The controversial status of Christmas in Israel was underscored four years ago, when Yair Netanyahu, the 21-year-old son of Israel’s prime minister, caused a minor scandal by being photographed wearing a Santa hat next to a Christmas tree.
The office of Benjamin Netanyahu hurriedly issued a statement saying that Yair had posed as a joke while attending a party hosted by “Christian Zionists, who love Israel, and whose children served in the [Israeli army].”
Christmas tree harms Jews
Two years earlier, Shimon Gapso, the mayor of Upper Nazareth, originally founded for Jews on Nazareth’s land, banned all signs of Christmas in the city’s public places. He has been a vociferous opponent of an influx of Christians from overcrowded Nazareth.
The Israeli parliament, the Knesset, has also been declared a Christmas tree-free zone.
In 2013, its speaker rejected a request from Hanna Swaid, then a Palestinian Christian legislator, to erect a tree in the building. Yuli Edelstein said it would evoke “painful memories” of Jewish persecution in Europe and chip away at the state’s Jewish character.

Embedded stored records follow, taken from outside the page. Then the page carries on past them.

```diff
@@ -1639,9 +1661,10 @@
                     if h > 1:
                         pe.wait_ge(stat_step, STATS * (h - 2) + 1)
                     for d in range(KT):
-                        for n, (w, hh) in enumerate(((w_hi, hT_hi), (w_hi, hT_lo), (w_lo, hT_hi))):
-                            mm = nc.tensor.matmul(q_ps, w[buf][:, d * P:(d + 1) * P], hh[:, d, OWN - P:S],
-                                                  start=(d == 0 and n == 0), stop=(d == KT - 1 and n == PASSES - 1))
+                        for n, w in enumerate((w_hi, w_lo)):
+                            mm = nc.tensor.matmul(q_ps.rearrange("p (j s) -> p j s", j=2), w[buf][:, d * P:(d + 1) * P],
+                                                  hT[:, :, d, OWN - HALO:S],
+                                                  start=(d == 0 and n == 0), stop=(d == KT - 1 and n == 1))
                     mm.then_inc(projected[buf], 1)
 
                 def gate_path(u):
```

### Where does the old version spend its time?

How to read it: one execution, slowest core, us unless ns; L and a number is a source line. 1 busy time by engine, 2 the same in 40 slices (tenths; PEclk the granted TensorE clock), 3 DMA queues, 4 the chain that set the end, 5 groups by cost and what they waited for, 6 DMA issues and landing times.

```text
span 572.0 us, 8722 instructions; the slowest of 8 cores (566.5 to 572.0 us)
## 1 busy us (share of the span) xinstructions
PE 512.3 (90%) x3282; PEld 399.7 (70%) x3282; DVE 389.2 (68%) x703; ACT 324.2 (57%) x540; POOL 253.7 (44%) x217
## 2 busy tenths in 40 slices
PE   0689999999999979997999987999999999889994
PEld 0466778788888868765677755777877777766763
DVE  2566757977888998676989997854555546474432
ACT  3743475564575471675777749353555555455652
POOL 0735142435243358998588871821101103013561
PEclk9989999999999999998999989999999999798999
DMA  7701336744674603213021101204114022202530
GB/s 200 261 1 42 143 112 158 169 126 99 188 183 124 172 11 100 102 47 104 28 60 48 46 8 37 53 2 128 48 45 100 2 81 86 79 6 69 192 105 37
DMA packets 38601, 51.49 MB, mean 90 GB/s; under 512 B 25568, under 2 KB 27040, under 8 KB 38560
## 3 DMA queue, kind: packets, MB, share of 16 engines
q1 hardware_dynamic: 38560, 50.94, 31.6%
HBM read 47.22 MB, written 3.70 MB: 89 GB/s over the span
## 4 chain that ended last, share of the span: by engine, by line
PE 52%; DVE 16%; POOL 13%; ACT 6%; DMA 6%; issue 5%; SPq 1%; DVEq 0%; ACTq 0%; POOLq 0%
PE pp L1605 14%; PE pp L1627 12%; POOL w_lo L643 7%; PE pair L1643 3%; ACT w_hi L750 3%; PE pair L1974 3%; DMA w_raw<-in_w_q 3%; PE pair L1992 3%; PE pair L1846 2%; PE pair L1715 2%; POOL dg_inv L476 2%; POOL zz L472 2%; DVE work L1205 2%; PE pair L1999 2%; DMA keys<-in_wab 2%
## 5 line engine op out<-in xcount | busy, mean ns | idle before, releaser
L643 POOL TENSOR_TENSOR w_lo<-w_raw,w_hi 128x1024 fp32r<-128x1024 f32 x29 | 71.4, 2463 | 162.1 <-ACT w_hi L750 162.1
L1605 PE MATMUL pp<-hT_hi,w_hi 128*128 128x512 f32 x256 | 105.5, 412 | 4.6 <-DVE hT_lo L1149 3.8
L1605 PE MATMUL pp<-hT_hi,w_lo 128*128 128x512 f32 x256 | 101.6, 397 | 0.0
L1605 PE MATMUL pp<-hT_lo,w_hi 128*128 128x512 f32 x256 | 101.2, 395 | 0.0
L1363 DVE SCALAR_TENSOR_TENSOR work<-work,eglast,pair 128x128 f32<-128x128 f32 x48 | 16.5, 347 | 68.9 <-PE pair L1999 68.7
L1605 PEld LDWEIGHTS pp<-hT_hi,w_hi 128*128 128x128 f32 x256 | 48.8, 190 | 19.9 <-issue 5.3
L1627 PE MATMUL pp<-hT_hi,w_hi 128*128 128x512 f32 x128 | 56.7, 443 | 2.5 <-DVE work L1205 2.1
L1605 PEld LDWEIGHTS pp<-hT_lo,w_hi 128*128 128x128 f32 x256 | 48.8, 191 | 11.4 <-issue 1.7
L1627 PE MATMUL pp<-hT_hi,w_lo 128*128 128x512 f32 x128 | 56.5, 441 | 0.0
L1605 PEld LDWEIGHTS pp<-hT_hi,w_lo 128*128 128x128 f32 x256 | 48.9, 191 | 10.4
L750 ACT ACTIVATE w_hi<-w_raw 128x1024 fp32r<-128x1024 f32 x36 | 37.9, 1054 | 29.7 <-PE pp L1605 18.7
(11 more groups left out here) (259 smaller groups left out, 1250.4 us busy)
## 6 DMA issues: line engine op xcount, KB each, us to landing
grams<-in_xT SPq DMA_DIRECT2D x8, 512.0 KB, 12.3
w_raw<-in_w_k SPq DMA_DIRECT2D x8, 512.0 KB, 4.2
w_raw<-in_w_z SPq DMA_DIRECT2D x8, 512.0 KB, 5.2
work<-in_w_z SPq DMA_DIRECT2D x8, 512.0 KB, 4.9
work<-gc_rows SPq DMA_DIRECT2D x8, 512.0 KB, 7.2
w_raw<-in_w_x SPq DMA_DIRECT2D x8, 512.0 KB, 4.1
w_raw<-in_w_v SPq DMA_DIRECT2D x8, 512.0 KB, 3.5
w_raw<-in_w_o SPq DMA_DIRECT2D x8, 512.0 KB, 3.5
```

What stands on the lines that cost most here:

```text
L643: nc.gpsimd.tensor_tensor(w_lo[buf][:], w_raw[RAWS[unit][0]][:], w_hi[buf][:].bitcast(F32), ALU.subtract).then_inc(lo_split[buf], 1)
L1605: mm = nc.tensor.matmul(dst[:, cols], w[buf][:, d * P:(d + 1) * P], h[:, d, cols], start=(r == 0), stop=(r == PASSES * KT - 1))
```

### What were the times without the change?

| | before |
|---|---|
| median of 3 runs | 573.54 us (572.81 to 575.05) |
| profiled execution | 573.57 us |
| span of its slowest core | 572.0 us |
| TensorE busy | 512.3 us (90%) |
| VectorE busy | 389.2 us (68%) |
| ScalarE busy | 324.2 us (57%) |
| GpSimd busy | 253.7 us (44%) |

Swaid pointed to the prominence of Jewish symbols in public spaces in the United States, including an annual Hanukkah party at the White House, during which the president lights menorah candles.
“Israeli leaders expect the US to be religiously inclusive, but then they refuse to practise the same at home,” he told Al Jazeera.

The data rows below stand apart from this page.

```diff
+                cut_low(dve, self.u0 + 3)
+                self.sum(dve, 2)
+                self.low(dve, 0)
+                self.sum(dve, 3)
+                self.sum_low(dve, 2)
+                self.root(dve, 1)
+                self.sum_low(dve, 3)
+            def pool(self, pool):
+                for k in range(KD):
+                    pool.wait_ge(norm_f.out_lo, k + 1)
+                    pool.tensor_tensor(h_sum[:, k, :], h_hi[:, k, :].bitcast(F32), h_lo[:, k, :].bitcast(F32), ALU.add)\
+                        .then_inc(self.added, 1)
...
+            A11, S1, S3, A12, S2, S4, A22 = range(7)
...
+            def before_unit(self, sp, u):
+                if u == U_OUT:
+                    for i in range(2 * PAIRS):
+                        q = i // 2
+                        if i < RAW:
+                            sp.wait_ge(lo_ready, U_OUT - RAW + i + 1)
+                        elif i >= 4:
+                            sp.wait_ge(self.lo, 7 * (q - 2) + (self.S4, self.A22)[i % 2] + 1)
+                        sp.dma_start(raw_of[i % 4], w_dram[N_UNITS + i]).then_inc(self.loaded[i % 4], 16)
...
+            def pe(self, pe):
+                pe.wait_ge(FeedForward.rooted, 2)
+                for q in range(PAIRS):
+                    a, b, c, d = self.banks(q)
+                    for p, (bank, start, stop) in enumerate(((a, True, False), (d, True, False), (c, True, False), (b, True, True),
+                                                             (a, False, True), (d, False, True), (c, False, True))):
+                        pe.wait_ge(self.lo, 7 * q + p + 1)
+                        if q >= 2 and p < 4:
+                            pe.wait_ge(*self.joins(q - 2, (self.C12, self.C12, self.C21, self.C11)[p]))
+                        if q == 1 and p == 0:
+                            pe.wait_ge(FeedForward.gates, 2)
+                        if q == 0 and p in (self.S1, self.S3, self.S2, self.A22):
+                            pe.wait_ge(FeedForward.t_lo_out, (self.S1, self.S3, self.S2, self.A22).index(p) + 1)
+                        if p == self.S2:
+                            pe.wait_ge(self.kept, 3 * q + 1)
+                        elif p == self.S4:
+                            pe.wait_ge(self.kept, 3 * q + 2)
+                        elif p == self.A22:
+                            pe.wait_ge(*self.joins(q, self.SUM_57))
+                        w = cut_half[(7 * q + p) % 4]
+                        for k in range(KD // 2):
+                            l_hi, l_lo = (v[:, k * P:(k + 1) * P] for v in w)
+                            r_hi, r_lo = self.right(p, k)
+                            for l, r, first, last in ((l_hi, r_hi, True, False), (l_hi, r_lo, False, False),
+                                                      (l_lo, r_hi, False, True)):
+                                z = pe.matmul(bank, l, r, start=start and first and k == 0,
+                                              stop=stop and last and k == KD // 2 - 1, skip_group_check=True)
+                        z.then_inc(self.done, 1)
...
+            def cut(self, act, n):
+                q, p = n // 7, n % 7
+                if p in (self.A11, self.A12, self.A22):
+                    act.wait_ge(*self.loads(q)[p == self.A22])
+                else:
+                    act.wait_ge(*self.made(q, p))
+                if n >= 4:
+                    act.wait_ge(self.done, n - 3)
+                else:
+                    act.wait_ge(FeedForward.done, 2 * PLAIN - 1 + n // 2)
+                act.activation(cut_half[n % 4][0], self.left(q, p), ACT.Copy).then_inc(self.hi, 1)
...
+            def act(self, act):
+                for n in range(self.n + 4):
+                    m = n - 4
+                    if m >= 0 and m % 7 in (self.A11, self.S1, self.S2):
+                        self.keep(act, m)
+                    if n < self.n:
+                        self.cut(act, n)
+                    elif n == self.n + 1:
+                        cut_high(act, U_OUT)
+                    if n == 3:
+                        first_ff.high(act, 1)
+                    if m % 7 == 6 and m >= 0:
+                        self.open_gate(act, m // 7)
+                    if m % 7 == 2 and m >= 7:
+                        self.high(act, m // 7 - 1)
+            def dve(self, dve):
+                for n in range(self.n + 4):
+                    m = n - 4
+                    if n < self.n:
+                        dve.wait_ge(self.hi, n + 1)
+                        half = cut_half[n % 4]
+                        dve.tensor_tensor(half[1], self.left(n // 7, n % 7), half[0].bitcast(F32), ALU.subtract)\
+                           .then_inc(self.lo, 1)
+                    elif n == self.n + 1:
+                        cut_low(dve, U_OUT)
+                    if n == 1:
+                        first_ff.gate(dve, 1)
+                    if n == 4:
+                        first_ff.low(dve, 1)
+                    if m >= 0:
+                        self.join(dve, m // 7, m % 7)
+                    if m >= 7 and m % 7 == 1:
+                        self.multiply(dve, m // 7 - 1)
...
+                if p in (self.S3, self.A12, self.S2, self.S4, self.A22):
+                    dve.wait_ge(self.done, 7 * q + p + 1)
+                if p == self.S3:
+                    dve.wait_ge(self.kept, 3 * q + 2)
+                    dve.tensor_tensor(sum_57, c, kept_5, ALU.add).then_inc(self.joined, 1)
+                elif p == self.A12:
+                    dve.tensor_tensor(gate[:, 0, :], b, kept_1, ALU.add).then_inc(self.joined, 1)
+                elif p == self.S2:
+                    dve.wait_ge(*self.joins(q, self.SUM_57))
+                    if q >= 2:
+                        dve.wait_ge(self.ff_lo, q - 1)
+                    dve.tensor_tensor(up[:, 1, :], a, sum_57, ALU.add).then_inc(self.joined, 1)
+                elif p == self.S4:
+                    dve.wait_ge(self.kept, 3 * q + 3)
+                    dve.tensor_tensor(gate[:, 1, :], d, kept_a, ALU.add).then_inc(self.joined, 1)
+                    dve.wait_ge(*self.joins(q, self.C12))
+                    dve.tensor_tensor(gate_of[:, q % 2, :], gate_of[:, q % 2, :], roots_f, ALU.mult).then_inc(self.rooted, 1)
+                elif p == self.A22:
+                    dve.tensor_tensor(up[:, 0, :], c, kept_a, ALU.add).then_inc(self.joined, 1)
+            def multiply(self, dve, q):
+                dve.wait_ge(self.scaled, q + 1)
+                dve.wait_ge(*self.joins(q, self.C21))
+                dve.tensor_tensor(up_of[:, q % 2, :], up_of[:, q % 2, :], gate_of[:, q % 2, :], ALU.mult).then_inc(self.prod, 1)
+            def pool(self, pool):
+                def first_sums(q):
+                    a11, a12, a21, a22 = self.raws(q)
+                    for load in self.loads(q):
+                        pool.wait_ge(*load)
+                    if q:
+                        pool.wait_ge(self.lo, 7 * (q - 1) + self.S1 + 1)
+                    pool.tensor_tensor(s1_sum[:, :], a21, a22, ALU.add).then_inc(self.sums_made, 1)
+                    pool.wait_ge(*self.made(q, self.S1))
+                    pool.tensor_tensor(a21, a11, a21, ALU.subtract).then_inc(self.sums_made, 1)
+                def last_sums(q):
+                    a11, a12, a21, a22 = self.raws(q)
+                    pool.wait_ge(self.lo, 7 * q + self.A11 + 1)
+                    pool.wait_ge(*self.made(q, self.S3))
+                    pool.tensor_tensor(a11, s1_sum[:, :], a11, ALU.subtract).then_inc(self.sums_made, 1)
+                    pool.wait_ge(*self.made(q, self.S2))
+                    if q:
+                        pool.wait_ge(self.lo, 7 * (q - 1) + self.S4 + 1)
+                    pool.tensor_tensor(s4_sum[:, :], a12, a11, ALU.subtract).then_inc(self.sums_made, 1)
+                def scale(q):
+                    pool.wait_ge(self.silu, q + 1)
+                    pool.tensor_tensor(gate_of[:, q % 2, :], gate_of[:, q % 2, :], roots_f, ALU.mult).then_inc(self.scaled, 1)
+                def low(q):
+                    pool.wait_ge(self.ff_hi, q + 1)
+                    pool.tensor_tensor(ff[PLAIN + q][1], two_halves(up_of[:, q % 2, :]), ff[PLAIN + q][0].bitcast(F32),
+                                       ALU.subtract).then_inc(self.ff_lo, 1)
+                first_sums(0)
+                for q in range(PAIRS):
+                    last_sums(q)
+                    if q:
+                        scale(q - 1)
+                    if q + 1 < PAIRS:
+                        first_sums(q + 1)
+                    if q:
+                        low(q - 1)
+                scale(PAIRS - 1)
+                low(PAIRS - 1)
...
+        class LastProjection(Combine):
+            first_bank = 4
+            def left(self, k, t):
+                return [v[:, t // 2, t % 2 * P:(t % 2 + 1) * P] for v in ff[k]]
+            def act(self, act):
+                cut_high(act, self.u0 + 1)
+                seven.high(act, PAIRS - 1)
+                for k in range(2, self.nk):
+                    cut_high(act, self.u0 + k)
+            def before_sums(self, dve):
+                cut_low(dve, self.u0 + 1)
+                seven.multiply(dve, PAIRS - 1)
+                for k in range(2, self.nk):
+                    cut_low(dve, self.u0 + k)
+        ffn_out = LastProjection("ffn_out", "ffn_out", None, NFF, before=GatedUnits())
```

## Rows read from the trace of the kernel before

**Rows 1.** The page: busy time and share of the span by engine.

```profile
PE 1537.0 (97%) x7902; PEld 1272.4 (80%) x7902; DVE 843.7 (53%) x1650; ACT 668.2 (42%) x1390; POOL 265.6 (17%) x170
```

He also noted that the religious freedoms of the Palestinian minority were under ever greater attack, most notably with the recent drafting of a so-called “muezzin bill,” which would crack down on mosques’ use of loudspeakers for the call to prayer.
“Given this hostile political climate, the battle to gain legitimacy for our religious symbols becomes all the more important,” he said. “Otherwise, we face a dark future.”
Nonetheless, there has been a backlash, especially from secular Jews, against the rigid control exercised by Orthodox rabbis.
Haifa’s mayor, Yona Yahav, overruled the city’s rabbi in 2012 when he tried to ban Christmas trees and new year’s parties. The Jewish new year occurs several months before the Christian one.
And, last year, in the face of a legal challenge from Hiddush, the chief rabbinate backed down on threats to revoke the kosher certificates of businesses that celebrate Christmas.
But while the ban on Christmas trees has been formally lifted, in practice it is still widely enforced, according to Bogomolny.
“The problem is that the chief rabbinate actually has no authority over city rabbis, who can disregard its rulings, as we have seen with the letter issued by the Jerusalem rabbis,” he said.
Most hotels wanted to ignore the prohibition on Christmas trees because it was bad for business, but feared being punished.
“It is a problem throughout the country,” he said. “The hotels are afraid to take a stand. If they try to fight it through the courts, it will be costly and could take years to get a ruling.”
One hotel manager in West Jerusalem to whom Al Jazeera spoke on condition of anonymity said he feared “retaliation” from the rabbis.
“The letter was clearly intended to intimidate us,” he said. “The Christian tourists are here to celebrate Christmas and we want to help them do it, but not if it costs us our certificate.”